Conversations with my friends
These are the conversations I have with my friends. One of my top character traits (see chapter 5) is Love. What is involved with that is deep connections with others, mostly one-on-one. These are those conversations we have. THey are also the wonderings I have when I’m driving in my car, the thoughts that fill up the inotes on my phone, and the things that randomly pop into my head. They are my ventings. Things that bug me to my core, or things that confuse me beyond belief. They are some things I am working on accepting about the world, but as a self-improvement junkie, they are mainly things I am working on cutting from my life. Thus not following.

Intro: Im not following…blindly following social media..and thoughts on other things my friends and I have conversations about because we are confused of the current way of the world.

Remember, if you are truly your authentic self, some people will not like you. (make in first part before intro to sort of set the stage that this is a memoir with no hold backs)

I just didn’t get and I’m still not following why so many of us blindly go with the flow at the sake of our contentment. It was following a general confusion of what my place was meant to be in a virtual world.
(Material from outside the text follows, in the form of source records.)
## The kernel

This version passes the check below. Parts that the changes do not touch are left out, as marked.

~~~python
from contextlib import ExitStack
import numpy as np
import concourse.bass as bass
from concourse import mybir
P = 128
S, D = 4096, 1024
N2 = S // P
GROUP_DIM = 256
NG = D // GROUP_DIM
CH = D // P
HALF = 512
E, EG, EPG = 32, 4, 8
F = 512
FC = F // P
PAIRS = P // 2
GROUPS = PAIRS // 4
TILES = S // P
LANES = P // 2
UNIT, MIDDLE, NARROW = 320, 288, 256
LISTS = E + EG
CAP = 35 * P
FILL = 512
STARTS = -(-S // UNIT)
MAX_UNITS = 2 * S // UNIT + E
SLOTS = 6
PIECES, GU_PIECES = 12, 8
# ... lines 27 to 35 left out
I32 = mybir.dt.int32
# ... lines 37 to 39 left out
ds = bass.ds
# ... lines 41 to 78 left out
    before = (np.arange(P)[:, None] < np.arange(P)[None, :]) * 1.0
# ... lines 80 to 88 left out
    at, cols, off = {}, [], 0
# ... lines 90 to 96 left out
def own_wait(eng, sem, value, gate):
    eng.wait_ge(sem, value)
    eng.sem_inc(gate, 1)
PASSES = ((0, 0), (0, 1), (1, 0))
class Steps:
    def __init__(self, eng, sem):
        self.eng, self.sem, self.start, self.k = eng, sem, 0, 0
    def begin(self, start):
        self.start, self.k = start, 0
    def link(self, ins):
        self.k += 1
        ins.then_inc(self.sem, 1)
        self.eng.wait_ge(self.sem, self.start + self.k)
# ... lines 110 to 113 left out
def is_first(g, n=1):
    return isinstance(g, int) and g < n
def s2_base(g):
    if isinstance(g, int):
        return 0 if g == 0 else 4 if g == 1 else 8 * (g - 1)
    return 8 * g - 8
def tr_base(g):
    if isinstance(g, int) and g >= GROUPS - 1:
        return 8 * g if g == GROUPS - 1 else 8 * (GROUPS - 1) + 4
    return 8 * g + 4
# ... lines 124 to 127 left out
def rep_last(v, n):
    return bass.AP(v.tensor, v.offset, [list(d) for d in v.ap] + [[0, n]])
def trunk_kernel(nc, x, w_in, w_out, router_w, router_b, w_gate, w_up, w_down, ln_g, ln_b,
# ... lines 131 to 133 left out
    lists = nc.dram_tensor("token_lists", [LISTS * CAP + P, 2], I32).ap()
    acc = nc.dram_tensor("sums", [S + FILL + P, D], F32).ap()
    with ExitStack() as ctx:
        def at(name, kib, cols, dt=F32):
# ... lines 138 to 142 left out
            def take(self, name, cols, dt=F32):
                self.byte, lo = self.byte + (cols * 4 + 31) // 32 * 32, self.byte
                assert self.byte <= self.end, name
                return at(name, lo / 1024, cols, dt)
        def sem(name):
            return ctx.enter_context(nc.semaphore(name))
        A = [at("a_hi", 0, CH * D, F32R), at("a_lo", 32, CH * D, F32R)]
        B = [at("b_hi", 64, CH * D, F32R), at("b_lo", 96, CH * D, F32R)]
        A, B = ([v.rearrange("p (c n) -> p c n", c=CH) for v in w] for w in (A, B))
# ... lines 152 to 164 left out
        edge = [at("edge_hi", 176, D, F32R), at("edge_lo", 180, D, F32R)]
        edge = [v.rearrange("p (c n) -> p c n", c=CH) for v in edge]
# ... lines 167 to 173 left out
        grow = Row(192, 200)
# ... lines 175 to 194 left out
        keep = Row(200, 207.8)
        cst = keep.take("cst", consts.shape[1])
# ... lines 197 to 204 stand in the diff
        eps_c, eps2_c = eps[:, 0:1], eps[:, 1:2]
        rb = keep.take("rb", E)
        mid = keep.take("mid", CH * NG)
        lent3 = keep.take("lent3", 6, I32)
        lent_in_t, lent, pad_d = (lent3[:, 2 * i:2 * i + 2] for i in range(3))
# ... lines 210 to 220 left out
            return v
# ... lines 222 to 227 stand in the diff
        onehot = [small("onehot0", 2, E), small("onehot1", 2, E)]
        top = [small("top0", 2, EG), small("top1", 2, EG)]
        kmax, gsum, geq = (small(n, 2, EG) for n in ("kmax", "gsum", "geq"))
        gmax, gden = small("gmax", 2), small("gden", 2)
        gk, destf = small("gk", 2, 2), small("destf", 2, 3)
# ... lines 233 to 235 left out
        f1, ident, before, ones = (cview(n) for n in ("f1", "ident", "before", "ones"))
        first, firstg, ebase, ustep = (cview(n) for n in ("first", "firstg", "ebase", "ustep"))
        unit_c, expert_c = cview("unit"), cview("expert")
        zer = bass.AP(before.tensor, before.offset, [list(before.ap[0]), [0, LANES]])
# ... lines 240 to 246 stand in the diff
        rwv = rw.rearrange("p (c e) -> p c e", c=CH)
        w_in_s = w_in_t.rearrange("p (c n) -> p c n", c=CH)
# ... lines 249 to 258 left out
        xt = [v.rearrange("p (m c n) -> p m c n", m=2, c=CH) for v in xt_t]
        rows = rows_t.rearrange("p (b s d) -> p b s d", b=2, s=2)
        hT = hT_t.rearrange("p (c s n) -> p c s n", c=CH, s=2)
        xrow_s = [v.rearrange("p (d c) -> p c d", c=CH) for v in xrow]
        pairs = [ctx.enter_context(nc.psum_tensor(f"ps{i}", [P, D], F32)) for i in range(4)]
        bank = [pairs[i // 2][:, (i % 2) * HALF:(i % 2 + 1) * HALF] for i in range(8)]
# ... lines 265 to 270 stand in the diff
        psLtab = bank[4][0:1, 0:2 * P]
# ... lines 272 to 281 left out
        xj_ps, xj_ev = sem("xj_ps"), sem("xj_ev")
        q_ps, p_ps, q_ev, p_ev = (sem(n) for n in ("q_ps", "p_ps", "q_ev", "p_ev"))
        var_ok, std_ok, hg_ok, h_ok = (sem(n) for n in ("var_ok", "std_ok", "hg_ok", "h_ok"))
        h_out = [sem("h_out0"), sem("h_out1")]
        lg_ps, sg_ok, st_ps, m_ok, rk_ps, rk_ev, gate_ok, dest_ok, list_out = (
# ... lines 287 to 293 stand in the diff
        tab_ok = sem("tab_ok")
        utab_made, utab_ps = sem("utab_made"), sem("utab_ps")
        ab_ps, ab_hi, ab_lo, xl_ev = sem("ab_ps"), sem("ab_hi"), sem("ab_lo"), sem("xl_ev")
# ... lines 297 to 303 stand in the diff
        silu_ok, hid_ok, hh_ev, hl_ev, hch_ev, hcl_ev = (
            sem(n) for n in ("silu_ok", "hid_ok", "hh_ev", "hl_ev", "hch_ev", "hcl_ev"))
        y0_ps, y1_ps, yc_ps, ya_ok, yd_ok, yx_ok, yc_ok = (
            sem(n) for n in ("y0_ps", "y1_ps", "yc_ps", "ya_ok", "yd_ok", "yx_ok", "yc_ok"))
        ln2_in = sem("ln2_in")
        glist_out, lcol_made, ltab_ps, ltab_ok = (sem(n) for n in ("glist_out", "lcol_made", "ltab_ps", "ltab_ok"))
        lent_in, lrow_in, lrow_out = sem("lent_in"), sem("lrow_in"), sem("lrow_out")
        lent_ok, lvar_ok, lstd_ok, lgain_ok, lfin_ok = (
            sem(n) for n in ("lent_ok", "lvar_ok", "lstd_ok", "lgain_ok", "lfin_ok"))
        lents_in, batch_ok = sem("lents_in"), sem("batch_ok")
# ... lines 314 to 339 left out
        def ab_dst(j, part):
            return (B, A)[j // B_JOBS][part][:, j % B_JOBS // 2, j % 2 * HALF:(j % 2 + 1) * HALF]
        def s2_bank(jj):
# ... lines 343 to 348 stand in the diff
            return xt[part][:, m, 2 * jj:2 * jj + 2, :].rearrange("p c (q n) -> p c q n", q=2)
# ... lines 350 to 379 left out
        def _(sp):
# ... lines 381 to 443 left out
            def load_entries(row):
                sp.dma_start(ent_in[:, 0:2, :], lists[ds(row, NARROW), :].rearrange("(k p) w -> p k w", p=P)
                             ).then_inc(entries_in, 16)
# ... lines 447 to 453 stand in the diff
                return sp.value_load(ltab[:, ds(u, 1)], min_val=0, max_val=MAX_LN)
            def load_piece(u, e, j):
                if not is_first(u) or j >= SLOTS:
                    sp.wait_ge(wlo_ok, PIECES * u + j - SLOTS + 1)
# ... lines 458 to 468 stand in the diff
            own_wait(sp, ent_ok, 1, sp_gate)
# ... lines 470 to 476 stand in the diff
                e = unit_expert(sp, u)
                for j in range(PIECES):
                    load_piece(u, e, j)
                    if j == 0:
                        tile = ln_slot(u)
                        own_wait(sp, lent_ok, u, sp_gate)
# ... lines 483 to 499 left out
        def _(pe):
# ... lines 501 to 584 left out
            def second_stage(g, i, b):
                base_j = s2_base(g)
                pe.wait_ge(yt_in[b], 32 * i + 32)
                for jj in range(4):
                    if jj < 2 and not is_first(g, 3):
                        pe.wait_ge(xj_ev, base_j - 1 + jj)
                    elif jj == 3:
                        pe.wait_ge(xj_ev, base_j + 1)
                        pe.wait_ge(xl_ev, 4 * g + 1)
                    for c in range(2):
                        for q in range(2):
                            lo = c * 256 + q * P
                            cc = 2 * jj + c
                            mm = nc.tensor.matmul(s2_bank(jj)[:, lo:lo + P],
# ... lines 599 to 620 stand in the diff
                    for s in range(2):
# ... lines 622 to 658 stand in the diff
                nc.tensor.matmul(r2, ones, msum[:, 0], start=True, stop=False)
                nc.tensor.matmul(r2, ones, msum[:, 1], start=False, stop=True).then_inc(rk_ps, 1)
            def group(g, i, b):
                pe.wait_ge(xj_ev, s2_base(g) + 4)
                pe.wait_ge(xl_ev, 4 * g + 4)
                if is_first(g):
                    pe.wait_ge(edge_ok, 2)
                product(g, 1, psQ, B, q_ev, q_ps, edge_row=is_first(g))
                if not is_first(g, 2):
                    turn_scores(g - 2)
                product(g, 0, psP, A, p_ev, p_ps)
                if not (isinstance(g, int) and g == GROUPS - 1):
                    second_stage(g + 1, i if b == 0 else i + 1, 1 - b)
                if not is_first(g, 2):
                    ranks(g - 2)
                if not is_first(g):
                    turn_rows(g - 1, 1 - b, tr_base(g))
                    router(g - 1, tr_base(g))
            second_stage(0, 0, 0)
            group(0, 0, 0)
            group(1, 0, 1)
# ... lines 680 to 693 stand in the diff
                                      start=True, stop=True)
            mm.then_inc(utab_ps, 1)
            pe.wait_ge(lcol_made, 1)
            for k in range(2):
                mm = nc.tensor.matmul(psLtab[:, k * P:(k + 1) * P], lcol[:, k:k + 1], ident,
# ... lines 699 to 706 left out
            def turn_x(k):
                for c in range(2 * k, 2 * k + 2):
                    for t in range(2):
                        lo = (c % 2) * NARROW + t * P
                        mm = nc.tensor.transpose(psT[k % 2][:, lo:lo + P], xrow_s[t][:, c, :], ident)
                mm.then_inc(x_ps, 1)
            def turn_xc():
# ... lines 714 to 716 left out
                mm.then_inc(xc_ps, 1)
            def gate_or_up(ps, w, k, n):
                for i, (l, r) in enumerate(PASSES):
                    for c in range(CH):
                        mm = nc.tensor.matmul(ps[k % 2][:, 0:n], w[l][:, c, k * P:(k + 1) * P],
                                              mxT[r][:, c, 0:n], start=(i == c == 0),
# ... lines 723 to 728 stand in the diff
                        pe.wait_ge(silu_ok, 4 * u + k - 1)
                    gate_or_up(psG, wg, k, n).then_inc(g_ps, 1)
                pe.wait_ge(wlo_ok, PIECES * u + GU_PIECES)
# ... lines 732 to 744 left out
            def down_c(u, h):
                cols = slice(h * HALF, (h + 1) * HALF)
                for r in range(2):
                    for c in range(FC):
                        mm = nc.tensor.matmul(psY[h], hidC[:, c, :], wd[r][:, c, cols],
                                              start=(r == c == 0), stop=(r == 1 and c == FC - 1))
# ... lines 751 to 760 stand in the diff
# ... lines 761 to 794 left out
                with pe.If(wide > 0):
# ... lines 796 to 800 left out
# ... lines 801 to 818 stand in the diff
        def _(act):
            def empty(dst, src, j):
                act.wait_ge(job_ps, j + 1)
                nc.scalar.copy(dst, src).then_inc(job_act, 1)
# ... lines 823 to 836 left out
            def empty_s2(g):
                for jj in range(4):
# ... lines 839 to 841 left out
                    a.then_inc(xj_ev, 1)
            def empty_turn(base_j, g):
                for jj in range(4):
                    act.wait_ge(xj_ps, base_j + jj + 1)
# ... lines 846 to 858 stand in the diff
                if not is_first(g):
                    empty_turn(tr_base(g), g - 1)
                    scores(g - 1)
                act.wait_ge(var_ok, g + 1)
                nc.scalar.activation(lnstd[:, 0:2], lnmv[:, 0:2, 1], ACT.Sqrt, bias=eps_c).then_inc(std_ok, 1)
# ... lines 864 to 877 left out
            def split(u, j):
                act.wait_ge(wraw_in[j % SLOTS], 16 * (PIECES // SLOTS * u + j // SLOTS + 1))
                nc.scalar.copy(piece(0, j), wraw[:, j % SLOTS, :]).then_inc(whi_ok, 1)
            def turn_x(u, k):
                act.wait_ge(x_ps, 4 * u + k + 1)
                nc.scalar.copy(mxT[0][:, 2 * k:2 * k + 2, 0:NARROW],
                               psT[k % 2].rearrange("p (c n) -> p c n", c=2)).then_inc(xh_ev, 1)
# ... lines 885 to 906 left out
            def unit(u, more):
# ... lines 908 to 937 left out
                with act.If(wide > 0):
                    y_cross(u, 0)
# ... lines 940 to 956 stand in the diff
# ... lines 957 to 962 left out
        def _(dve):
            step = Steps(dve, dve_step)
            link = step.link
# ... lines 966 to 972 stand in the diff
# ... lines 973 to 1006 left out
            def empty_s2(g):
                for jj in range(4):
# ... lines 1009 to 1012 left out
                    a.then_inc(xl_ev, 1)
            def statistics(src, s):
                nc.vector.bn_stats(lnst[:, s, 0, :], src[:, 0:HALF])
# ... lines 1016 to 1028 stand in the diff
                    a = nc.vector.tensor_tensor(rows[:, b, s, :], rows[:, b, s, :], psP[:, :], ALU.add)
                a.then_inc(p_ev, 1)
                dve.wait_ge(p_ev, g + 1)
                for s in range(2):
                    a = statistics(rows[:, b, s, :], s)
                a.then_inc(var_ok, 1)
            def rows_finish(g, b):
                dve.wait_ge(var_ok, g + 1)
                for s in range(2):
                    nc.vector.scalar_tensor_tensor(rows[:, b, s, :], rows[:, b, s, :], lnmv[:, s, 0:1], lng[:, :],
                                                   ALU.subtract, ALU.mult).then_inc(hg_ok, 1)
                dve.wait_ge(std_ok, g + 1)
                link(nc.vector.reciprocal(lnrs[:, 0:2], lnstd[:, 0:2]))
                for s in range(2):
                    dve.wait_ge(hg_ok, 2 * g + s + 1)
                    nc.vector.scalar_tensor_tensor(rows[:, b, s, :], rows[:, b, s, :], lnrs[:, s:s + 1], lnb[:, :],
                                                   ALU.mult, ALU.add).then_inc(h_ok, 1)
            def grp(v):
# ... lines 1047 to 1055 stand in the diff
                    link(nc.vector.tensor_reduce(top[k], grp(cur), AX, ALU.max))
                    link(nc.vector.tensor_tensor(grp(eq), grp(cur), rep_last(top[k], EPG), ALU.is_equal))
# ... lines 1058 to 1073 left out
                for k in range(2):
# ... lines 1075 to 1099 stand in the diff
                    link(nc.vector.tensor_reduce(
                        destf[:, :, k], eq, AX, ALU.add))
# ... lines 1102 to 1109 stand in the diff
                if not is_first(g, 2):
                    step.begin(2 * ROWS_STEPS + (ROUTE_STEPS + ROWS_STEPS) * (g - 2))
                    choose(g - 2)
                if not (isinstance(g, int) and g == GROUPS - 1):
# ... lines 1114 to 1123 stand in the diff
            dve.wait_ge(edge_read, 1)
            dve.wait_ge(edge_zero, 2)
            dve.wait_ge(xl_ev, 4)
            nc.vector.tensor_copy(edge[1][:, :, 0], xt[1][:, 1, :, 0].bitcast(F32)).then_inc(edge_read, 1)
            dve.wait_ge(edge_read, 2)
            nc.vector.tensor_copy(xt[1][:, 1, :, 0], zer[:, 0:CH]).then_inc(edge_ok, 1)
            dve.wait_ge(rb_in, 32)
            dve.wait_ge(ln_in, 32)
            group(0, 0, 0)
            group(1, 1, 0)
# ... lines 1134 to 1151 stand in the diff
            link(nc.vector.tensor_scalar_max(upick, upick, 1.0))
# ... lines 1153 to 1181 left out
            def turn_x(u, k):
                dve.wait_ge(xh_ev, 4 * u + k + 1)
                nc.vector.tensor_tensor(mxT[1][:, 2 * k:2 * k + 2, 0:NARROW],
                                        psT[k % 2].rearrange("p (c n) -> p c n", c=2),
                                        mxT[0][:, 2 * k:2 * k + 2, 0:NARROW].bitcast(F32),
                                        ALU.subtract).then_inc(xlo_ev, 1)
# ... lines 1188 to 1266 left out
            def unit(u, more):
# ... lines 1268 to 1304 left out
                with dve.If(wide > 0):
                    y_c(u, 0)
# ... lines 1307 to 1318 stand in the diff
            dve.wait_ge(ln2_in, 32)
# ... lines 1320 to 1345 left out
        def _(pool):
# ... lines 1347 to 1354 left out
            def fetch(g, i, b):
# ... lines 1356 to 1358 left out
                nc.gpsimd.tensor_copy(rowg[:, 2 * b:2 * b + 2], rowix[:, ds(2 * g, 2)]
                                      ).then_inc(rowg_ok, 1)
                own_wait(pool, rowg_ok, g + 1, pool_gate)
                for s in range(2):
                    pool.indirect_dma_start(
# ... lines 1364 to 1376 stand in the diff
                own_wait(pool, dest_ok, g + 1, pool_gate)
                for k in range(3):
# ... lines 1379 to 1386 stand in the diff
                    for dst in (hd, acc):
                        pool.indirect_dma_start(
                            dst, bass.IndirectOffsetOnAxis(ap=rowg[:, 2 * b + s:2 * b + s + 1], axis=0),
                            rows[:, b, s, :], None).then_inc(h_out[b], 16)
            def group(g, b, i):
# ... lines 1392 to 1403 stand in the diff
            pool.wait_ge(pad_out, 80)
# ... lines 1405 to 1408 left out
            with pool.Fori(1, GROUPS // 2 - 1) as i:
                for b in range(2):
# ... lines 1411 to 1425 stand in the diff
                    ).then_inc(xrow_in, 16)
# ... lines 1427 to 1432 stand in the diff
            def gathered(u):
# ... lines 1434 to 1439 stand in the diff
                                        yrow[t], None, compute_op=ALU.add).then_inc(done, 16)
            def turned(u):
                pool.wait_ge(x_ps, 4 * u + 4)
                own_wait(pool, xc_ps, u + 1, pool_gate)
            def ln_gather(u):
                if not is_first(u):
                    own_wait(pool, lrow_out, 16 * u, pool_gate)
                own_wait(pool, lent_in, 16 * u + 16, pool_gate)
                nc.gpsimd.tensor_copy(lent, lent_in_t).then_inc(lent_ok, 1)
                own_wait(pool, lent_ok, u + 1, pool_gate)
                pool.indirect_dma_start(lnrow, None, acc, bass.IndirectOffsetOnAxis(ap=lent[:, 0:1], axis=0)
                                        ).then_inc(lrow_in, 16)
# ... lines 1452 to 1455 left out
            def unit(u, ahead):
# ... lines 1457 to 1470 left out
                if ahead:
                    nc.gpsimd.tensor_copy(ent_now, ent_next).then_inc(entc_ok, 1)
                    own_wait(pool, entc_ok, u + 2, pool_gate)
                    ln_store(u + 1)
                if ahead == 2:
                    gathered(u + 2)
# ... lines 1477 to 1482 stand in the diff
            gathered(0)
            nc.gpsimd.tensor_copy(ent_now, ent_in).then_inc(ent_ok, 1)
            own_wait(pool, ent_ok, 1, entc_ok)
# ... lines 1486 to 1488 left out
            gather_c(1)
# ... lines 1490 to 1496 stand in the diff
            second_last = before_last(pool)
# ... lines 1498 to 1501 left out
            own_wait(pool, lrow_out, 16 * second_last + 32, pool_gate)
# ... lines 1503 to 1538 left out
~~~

In my search for camaraderie for how I felt about co-existing with social media, I came across a few words that exemplified what I thought about it as well.

“I just don’t like this compulsive, instantaneous, over-information, lack-of-privacy, weirdo aspect of the world.” – Drew Barrymore

I felt heard.

The “weirdo aspect of the world” part is what really stuck with me.

Even though this pretty much sums up how I feel about the digital world, I feel compelled to share another hundred-thousand words on the topic.

This book is the observations I’ve made. From elementary high school classrooms and parent meetings. From fitness center drama. From mom groups, and mom text treds. The essays I’ve written over the last couple years after I had the first revelation that I didn’t need to follow anyone else but what felt right for me.

quote: Unfollow – Unfollow the wrong things to focus on the right things. Finding your socially rich life. 

My message is this. If you leave with only one thing. Find what works for you and your loved ones. The stuff that makes your real life relationships healthy and fulfilling

Being Okay with Sharing My Personal Experience With it All

I had to think back to my values to make sure sharing such a personal post was truly in alignment. Is it Honestcheck! Am I sharing…yes! – most importantly its sharing just to share. A carefully constructed “relatable” post is not shared to get more likes. It’s also not as a means for getting help (okay for some, just not for me). I’m proud to be sharing for the sake of empowering others.

Sharing our demons (<— a great song for being okay with them), imperfections, and fears are really the only way we can truly connect. It strikes me how we label things we struggle with, like Depression, but the conversation ends there. We don’t talk enough about the ruminating thoughts that have the ability to rob our mind during a depressive state. For me, scrolling on social media sparked little fires in my head causing Depression and I have no shame in talking about them now.